特別版『オードリー・ヘップバーンが教えてくれる、明日へのyes!』
常盤貴子さん長塚圭史さん
風も、雨も、自ら鳴っているのではありません。 何かに当たり、何かにはじかれ、音を奏でているのです。
誰かに出会い、誰かと別れ、私たちは日常という音を、共鳴させあっています。
YESとNOの狭間で。
あなたは、自分に言っていますか?
YES!ささやかに、小文字で、yes!
毎週土曜日、明日(あした)への希望の風に吹かれながら、自分にyes!と言ったひとたちの物語を朗読でお届けしている番組『yes!明日への便り』。 1月8日は、その特別版「オードリー・ヘップバーンが教えてくれる、明日へのyes!」をお送りいたします。
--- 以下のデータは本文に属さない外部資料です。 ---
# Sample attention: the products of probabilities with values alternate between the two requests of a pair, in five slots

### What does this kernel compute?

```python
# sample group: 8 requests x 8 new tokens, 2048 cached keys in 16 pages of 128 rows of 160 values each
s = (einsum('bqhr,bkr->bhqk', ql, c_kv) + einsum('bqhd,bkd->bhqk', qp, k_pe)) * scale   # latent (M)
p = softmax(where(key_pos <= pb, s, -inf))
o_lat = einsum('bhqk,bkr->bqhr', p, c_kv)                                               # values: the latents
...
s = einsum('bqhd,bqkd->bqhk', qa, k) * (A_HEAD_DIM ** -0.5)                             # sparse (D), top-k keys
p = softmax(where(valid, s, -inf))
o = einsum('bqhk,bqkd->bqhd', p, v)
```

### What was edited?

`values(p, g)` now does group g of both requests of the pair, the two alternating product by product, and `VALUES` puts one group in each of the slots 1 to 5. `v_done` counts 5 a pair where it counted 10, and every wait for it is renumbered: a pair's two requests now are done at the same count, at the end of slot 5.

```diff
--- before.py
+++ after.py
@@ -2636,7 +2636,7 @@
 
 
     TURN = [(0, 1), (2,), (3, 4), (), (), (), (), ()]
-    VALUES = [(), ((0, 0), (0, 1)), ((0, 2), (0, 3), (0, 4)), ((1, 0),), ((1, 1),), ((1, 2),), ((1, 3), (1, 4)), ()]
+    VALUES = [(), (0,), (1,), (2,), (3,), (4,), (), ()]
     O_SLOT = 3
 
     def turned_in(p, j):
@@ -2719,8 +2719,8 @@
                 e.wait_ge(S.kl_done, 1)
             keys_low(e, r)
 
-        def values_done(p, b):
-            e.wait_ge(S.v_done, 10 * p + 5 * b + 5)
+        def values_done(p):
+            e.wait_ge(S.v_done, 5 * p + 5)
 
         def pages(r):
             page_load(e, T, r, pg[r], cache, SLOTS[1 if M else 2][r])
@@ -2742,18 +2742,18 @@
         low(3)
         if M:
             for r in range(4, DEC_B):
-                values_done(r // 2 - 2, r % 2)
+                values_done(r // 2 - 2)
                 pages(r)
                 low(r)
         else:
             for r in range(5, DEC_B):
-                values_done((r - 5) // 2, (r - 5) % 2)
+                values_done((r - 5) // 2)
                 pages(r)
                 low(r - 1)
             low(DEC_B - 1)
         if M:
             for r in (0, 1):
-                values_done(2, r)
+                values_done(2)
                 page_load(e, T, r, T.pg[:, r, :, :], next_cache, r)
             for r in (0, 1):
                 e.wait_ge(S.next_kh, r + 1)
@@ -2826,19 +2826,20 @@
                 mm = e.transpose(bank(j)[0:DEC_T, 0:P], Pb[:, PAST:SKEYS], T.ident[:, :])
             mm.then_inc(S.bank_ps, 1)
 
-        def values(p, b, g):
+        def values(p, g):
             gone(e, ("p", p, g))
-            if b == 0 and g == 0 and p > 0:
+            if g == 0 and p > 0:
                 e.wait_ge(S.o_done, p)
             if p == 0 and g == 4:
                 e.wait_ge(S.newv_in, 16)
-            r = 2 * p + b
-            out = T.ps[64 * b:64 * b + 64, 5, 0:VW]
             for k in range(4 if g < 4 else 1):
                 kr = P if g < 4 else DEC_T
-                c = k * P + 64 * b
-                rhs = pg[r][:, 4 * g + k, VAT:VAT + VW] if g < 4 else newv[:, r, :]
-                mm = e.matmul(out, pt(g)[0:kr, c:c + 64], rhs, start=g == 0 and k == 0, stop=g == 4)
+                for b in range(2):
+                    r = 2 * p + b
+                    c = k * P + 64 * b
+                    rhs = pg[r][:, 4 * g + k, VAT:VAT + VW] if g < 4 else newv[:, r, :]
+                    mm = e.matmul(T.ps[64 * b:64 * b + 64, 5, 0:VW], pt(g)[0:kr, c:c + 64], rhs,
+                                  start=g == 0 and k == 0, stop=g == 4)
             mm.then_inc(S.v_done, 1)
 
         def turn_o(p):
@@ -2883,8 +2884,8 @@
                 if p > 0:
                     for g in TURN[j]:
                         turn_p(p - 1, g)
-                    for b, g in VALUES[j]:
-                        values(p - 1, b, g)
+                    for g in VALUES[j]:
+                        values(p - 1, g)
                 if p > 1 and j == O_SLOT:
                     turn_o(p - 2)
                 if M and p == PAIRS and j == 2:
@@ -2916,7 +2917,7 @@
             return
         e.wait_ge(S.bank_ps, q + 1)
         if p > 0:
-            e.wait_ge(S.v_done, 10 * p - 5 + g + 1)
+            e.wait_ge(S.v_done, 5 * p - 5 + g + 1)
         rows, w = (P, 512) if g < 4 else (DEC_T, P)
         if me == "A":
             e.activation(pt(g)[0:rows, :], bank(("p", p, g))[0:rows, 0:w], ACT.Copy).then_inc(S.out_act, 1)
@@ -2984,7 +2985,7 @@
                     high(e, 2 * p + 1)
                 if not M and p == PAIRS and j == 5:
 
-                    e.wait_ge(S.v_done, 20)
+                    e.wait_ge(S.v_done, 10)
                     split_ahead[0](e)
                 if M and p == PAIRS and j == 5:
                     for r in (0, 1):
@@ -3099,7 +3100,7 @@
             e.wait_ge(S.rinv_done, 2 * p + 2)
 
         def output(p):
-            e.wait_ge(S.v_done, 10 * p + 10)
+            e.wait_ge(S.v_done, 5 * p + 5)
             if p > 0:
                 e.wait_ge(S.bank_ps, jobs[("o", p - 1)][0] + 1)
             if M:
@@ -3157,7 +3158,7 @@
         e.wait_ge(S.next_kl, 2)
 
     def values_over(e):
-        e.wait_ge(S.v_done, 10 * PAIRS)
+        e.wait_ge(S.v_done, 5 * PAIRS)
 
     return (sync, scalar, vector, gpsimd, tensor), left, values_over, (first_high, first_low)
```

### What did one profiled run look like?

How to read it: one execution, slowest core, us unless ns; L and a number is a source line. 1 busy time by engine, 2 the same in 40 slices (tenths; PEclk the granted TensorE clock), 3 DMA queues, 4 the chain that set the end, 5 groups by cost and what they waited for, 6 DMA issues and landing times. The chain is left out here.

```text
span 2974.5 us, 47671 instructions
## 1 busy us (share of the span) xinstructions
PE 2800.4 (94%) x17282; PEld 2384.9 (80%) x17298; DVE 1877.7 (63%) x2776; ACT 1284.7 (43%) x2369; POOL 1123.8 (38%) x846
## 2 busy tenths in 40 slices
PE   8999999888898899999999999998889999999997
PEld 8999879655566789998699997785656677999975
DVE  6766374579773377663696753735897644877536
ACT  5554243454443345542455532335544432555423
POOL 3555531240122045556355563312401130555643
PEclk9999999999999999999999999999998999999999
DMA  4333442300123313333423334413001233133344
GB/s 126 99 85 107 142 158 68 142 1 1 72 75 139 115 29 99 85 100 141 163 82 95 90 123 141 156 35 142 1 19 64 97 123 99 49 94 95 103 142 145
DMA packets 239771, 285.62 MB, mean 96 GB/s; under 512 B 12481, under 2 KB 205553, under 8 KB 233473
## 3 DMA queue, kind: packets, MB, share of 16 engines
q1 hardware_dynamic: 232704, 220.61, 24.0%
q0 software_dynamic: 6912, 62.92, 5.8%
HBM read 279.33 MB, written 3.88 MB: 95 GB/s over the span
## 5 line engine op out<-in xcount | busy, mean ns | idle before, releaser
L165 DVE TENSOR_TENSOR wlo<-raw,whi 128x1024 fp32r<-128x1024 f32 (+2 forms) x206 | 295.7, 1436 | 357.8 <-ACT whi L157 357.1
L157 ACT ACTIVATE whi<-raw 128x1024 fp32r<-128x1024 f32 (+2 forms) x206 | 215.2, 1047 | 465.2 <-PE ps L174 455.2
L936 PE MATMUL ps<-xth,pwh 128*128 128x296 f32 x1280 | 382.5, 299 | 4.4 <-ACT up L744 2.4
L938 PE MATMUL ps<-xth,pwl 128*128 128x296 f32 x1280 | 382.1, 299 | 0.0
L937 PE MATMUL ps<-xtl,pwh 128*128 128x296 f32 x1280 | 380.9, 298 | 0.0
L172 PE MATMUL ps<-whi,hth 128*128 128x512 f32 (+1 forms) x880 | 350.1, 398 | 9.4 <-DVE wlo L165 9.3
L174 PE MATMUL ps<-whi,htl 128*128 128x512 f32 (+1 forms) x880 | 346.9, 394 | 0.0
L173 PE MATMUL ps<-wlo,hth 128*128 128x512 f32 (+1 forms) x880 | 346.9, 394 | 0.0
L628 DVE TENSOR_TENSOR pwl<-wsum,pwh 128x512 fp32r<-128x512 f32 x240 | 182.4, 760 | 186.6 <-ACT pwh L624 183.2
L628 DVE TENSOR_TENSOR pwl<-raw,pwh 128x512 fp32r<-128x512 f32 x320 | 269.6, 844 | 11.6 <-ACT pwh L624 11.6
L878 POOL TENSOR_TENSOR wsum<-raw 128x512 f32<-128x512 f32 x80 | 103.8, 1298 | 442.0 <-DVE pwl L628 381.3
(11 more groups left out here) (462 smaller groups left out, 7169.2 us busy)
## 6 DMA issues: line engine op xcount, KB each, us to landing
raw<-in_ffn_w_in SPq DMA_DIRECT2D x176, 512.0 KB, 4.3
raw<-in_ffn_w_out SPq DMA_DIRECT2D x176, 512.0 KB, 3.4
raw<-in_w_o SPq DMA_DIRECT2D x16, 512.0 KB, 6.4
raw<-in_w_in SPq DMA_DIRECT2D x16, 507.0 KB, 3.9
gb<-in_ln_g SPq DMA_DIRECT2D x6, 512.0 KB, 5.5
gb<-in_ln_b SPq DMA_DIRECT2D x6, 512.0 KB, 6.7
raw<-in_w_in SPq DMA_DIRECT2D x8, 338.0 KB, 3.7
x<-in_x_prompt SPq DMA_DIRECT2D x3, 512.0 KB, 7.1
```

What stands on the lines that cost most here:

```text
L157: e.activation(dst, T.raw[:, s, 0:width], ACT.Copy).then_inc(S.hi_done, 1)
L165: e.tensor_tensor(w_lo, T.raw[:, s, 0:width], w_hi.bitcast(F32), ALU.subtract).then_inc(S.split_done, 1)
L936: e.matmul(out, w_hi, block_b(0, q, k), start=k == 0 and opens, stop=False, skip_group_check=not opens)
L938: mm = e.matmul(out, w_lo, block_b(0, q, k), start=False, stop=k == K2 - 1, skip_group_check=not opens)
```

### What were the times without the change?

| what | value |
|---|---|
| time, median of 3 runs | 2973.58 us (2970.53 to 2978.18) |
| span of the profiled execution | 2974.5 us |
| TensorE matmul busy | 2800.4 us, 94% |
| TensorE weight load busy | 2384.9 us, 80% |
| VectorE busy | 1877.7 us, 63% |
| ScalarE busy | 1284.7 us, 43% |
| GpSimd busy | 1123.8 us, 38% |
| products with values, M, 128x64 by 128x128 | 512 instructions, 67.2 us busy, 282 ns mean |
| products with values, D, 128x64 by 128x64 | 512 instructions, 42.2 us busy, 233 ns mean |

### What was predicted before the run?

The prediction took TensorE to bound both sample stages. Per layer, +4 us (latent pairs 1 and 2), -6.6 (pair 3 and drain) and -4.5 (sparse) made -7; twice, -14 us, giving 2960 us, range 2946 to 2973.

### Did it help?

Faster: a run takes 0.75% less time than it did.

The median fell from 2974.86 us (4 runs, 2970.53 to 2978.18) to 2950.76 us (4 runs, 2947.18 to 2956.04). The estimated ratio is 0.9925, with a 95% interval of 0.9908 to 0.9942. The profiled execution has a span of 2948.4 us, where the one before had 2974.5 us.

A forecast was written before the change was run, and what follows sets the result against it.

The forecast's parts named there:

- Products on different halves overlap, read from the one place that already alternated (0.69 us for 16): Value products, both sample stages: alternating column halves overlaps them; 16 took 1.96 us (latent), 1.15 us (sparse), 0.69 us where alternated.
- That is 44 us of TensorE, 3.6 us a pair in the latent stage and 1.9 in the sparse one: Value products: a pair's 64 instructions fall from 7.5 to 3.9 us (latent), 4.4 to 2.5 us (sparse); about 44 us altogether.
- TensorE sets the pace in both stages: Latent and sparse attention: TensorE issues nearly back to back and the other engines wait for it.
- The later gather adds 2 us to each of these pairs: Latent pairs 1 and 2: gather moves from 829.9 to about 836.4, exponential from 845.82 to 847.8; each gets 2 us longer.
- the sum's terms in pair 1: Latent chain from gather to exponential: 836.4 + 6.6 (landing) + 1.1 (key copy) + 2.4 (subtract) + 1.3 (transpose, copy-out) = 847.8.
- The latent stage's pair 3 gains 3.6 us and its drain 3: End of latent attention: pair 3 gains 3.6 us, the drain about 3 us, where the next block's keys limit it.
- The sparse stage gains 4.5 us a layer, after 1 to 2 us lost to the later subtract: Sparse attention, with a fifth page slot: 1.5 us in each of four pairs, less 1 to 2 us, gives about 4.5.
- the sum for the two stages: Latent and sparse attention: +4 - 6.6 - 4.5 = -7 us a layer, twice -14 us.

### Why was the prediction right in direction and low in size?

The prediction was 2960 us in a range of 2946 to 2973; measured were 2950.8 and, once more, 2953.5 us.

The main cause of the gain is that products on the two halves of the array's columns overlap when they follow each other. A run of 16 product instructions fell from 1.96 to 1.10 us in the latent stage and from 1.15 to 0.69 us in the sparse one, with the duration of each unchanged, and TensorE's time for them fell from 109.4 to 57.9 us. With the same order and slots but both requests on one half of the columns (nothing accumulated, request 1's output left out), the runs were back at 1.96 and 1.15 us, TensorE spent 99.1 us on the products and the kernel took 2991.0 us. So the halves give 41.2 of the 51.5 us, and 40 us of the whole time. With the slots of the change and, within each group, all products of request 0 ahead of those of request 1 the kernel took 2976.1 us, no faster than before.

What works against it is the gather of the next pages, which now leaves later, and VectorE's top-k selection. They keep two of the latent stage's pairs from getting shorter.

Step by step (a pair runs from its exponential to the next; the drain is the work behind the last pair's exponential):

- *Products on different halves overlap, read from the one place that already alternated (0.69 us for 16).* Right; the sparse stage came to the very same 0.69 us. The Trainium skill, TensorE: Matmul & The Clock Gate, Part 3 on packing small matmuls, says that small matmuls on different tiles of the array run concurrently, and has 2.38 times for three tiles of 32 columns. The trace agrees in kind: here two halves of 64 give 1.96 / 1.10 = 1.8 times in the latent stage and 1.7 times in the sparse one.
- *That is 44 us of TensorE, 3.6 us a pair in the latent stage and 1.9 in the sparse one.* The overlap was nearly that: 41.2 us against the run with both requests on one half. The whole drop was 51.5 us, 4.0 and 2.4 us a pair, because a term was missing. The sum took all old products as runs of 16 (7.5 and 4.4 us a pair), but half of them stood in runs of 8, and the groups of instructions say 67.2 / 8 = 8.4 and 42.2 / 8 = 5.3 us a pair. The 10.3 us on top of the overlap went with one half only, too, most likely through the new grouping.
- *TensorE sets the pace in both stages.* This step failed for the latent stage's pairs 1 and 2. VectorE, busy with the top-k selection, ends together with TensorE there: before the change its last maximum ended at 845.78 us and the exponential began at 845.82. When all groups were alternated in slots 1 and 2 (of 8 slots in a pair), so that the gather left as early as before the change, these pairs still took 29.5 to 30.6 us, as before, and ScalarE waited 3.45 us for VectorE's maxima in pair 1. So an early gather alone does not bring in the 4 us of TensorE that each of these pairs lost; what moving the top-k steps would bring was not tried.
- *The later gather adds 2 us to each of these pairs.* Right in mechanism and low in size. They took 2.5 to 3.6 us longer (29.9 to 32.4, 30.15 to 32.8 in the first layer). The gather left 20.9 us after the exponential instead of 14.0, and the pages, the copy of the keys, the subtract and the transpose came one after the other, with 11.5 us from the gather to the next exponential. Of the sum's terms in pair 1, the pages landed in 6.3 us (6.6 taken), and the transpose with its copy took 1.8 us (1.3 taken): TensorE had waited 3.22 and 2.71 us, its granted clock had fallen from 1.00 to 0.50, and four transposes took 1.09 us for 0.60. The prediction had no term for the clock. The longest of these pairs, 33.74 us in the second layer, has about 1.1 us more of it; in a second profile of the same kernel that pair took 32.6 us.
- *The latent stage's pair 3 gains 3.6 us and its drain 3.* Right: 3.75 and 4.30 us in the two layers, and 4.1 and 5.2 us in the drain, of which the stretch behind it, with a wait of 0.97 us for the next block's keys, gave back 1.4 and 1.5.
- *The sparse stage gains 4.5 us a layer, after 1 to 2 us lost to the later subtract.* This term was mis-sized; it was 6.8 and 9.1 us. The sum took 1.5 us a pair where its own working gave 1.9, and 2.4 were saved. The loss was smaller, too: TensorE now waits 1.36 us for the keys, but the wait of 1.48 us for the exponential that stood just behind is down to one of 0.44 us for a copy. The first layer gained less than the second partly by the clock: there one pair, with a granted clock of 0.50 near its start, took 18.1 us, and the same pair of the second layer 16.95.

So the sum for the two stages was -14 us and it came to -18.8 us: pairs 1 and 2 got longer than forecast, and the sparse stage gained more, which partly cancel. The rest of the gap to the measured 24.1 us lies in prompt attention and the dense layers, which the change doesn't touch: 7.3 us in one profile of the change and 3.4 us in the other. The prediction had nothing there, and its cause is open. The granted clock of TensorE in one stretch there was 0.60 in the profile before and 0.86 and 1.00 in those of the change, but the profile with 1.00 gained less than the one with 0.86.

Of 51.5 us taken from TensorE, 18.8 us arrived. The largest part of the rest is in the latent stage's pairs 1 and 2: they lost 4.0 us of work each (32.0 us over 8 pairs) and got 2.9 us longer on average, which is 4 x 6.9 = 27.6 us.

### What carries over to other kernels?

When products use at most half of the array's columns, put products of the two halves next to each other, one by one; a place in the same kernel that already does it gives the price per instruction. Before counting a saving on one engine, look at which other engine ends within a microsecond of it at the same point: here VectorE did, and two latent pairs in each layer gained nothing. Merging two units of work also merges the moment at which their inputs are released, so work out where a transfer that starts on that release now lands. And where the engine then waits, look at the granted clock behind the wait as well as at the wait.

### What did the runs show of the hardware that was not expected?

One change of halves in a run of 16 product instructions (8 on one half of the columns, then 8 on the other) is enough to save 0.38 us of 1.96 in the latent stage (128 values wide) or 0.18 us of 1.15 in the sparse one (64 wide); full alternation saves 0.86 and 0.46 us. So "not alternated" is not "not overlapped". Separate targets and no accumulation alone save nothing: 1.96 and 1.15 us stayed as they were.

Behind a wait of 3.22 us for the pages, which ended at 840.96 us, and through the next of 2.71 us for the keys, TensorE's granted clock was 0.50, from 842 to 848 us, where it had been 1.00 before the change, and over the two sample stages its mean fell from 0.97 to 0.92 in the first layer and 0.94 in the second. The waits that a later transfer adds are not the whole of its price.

2018年に没後25年を迎える稀代の大女優オードリー・ヘップバーンの波乱万丈な人生―女優になるまでの波乱に満ちた半生、輝かしい女優時代、ユニセフ親善大使として世界中の子どもたちに尽くした晩年までを、 女優の常盤貴子さんが演じます。
長塚圭史は「語り」の部分やオードリーの夫、また彼女の人生に影響を与えた映画監督の役を担当します。女優、オードリー・ヘップバーンが、私たちに教えてくれる、明日へのyes!とは?